StripeのBillingでは、さまざまな料金体系・契約期間のサブスクリプション契約を顧客に提供できます。
1つにまとめるか、個別にデータを作成するか
レンタルサーバーや定期購入サービスなどでは、顧客が複数のサブスクリプション契約を結ぶユースケースを考慮する必要があります。
Stripeを利用する場合、2つの方法で複数のサブスクリプションを管理することができます。
- 1: 1つのSubscriptionデータに、「数量」として追加・削除する
- 2: 契約の度にSubscriptionデータを作成する
管理方法1: 1つのSubscriptionデータに、「数量」として追加・削除する
Stripe APIの組み込みがシンプルなのは、契約を「数量」として扱う方法です。

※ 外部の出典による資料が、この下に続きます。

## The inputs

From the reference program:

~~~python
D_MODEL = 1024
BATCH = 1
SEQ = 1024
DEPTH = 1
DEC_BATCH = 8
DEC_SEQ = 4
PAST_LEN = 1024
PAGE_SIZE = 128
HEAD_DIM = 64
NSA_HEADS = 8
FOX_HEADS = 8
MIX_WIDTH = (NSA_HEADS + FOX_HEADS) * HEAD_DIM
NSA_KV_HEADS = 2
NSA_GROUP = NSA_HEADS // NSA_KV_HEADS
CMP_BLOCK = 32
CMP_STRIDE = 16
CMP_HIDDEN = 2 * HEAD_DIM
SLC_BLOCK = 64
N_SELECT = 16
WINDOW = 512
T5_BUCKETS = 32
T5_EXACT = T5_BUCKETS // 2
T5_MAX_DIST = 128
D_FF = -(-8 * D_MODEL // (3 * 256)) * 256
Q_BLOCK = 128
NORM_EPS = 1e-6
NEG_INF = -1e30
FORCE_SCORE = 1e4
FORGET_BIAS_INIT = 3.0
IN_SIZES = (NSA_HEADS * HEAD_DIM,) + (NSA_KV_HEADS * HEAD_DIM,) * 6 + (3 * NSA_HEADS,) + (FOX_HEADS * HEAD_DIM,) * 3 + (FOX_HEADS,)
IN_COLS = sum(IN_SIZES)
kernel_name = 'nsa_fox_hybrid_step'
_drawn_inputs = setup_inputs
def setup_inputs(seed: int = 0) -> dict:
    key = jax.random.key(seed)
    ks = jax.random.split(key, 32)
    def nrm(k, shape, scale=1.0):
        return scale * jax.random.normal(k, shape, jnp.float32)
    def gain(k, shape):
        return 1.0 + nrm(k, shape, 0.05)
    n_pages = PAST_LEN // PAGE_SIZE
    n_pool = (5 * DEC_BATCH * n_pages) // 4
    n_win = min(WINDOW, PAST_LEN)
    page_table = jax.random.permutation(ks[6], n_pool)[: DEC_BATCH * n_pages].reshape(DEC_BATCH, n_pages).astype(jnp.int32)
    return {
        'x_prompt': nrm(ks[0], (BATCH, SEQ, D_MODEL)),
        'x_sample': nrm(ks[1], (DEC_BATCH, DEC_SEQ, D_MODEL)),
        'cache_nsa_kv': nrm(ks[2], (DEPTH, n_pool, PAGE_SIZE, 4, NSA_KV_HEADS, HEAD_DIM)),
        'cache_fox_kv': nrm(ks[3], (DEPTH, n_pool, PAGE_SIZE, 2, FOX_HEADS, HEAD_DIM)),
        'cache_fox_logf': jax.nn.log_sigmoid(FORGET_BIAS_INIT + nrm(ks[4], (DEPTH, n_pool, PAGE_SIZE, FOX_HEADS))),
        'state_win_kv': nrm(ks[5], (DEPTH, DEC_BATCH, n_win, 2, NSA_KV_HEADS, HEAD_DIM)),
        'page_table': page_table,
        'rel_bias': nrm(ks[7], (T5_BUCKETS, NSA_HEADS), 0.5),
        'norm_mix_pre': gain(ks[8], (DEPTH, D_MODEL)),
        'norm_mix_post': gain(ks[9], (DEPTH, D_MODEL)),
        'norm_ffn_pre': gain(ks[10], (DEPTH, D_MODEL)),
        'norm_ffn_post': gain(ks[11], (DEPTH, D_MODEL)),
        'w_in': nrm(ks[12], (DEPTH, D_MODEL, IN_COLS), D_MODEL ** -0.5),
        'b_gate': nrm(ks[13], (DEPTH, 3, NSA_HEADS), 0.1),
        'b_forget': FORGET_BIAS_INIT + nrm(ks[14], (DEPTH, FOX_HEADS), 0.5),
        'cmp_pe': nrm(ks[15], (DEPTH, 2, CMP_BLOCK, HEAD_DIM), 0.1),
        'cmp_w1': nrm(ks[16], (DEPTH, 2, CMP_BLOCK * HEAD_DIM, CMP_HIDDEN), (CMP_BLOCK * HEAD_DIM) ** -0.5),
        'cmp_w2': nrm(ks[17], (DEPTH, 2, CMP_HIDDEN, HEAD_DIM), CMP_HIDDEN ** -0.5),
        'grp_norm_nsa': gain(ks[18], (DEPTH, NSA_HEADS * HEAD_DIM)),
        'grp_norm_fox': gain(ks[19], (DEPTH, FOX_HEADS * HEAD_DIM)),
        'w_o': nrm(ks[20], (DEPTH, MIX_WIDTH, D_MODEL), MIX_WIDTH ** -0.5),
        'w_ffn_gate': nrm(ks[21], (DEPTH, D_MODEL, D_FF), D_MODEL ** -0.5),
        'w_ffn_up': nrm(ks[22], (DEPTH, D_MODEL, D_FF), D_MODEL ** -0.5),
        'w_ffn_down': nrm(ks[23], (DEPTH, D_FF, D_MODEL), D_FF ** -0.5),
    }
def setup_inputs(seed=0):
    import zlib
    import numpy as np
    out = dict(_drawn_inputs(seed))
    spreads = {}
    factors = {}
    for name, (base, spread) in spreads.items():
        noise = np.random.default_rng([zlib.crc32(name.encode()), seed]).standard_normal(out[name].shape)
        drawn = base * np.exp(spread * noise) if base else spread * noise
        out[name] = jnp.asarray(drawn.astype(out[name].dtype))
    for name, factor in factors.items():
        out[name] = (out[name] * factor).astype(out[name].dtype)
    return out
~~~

この場合、顧客に対してSubscriptionは1つだけ作成します。
await stripe.subscriptions.create({
customer: 'cus_xxx',
items: [{
price: 'price_xxx',
quantity: 1
}]
})
そして「レンタルサーバーサービスでの、新しいサーバーの追加注文」のように、契約を追加するケースでは、作成済みのSubscriptionを変更して対応します。
await stripe.subscriptions.update('sub_xxx', {
items: [{
price: 'price_xxx',
quantity: 2
}]
})
「メールオプション」など、サーバープランに付随するプランを追加したい場合は、別の料金を追加します。
await stripe.subscriptions.update('sub_xxx', {
items: [{
price: 'price_yyyy',
quantity: 1
}]
})
プランのキャンセル処理
プランをキャンセルする場合は、「数を減らす」または「アイテムを削除する」で対応します。
もしキャンセル後に残る契約数が0以上の場合は、update
で数量を変更します。
await stripe.subscriptions.update('sub_xxx', {
items: [{
price: 'price_xxx',
quantity: 1
}]
})
0になる場合は、数量の代わりにdeleted: true
を設定しましょう。
await stripe.subscriptions.update('sub_xxx', {
items: [{
price: 'price_xxx',
deleted: true
}]
})
もしquantity: 0
をセットすると、以下のようなAPIエラーが発生します。
{
"error": {
"message": "Cannot add multiple subscription items with the same plan: price_xxxxxxx,
"param": "plan",
"request_log_url": "https://dashboard.stripe.com/test/logs/req_xxxxxxx?t=1668423793",
"type": "invalid_request_error"
}
}
1Subscriptionにまとめるメリットとデメリット
1つのSubscriptionにまとめることで、「その顧客がどんなサブスクリプション・プランを契約しているか」や「過去の請求履歴」などを1Subscriptionデータから確認できます。
また、月末・月初のように請求サイクルをシステムで統一している場合、請求日に複数の請求書が顧客へ送信されることを防ぐこともできます。
一方で、「1契約ごと」に追加の情報やrelationを持たせたい場合や、決済方法・配送先住所などを変更したい場合には注意が必要です。
「1契約ごとに別のクレジットカードを設定したいケース」では、Subscriptionの分割作業が必要になります。
また、自社のDB内の情報と契約を紐付けしたい場合、「Subscriptionのどのpriceと対応するか」の関係性をシステム側で持たせる必要があることにもご注意ください。
管理方法2: 契約の度にSubscriptionデータを作成する
もう1つの方法は、契約の度にSubscriptionデータを作成する方法です。
この場合は、メインの契約ごとにSubscriptionを作成します。
await stripe.subscriptions.create({
customer: 'cus_xxx',
items: [{
price: 'price_xxx',
quantity: 1
}]
})
await stripe.subscriptions.create({
customer: 'cus_xxx',
items: [{
price: 'price_xxx',
quantity: 1
}, {
price: 'price_yyy',
quantity: 1
}]
})
1つのCustomerデータに対して、複数のSubscriptionが作成されます。
自社DBのリソースとの紐付けも、SubscriptionのIDをリソースに保存すれば、あとはStripe APIを呼び出すだけでデータの取得が可能です。
都度Subscriptionを作成するメリットとデメリット
Subscriptionデータが複数作成されるため、StripeダッシュボードやCustomer Portalで「どれがどのSubscriptionか?」を判別できる仕組みが必要です。
そのため、Subscriptionを作成する際にdescription
を設定することをお勧めします。
await stripe.subscriptions.create({
customer: 'cus_xxx',
items: [{
price: 'price_xxx',
quantity: 1
}],
+ description: '定期Aコース',
})
また、metadata
に情報を登録することで、Search APIを利用した検索を実装することも可能です。